The mitochondrial Trx system mediates Fas-induced denitrosylation of mitochondria-associated SNO–caspase-3 and promotes apoptotic signaling. (A) 10C9 cells were transfected for 3 days with siRNA for TrxR2 or with control RNA before exposure to CH11 monoclonal antibody against Fas (αFas; 50 ng/ml) for 2 hours. The amount of SNO–caspase-3 in a subcellular fraction enriched for mitochondria was evaluated by biotin switch. Results are mean ± SEM of four experiments. *P < 0.05 by analysis of variance (ANOVA). (B) 10C9 cells were left untreated or treated with auranofin for 1 hour, followed by Fas receptor stimulation and evaluation of mitochondrial SNO–caspase-3 as in (A). Results are the mean ± SEM of three experiments. *P < 0.05 by ANOVA. (C) 10C9 cells treated as in (A) were lysed in the presence of bVAD-FMK (10 μM), an affinity ligand for active caspase. Cleaved caspase-3 (<20 kD) was assessed by immunoblotting with antibodies against caspase-3 in lysates and after purification of active, bVAD-FMK–bound caspases with streptavidin-agarose (pull-down). Results are representative of three experiments. (D) 10C9 cells were transfected with siRNA specific for TrxR1 or TrxR2 or with control RNA. Cells were left untreated or treated with auranofin (1 μM; 1 hour) followed by treatment with anti-Fas (100 ng/ml; 2 hours). Caspase-3 cleavage and activation were assessed as in (C).

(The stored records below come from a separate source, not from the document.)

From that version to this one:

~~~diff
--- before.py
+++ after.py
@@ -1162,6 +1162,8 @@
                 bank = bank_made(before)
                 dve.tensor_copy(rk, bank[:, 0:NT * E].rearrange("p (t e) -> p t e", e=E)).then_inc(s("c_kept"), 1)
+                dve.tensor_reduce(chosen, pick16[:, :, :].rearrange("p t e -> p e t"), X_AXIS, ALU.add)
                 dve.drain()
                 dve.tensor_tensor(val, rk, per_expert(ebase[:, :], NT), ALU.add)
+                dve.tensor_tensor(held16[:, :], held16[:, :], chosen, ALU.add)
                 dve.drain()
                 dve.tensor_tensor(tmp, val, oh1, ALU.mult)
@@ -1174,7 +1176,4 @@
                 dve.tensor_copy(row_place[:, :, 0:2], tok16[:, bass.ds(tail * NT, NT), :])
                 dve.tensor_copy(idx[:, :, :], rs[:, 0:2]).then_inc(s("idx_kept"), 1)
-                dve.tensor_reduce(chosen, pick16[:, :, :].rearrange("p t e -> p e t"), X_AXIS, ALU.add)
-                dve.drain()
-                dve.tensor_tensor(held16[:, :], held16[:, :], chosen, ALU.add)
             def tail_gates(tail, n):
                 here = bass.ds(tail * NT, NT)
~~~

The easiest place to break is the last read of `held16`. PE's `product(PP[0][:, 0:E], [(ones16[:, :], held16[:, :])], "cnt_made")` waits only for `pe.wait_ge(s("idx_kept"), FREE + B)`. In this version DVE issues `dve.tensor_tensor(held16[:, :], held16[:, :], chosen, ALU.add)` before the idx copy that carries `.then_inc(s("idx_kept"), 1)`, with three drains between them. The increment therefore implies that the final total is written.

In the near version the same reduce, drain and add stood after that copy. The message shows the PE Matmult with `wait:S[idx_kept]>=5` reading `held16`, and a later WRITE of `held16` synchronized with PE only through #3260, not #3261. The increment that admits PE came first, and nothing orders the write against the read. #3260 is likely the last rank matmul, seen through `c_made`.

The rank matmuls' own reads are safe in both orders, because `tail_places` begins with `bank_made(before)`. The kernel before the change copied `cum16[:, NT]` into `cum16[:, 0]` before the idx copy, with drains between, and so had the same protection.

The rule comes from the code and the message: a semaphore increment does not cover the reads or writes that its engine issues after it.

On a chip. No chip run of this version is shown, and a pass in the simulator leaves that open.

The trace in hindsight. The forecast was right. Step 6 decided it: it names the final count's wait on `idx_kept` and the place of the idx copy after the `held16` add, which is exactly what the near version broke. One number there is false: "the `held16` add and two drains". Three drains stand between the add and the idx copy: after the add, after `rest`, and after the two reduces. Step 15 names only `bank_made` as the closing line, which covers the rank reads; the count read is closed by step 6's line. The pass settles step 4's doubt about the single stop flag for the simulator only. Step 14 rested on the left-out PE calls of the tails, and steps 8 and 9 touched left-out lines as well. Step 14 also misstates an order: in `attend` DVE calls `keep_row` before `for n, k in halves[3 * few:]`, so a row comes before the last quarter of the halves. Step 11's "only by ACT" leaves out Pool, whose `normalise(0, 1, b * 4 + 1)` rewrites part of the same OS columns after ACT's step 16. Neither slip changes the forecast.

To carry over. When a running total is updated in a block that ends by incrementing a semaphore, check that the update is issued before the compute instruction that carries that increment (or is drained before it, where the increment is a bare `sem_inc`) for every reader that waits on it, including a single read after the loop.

Results (Fas-activated samples) are mean ± SEM of three experiments. *P < 0.05, **P < 0.01 by ANOVA. (E and F) 10C9 cells were treated with auranofin or transfected with siRNA specific for TrxR1 or TrxR2 as in (A) to (D). DNA fragmentation was assessed 6 hours after treatment with anti-Fas. Results (Fas-activated samples) are mean ± SEM of four experiments. *P < 0.05 by ANOVA.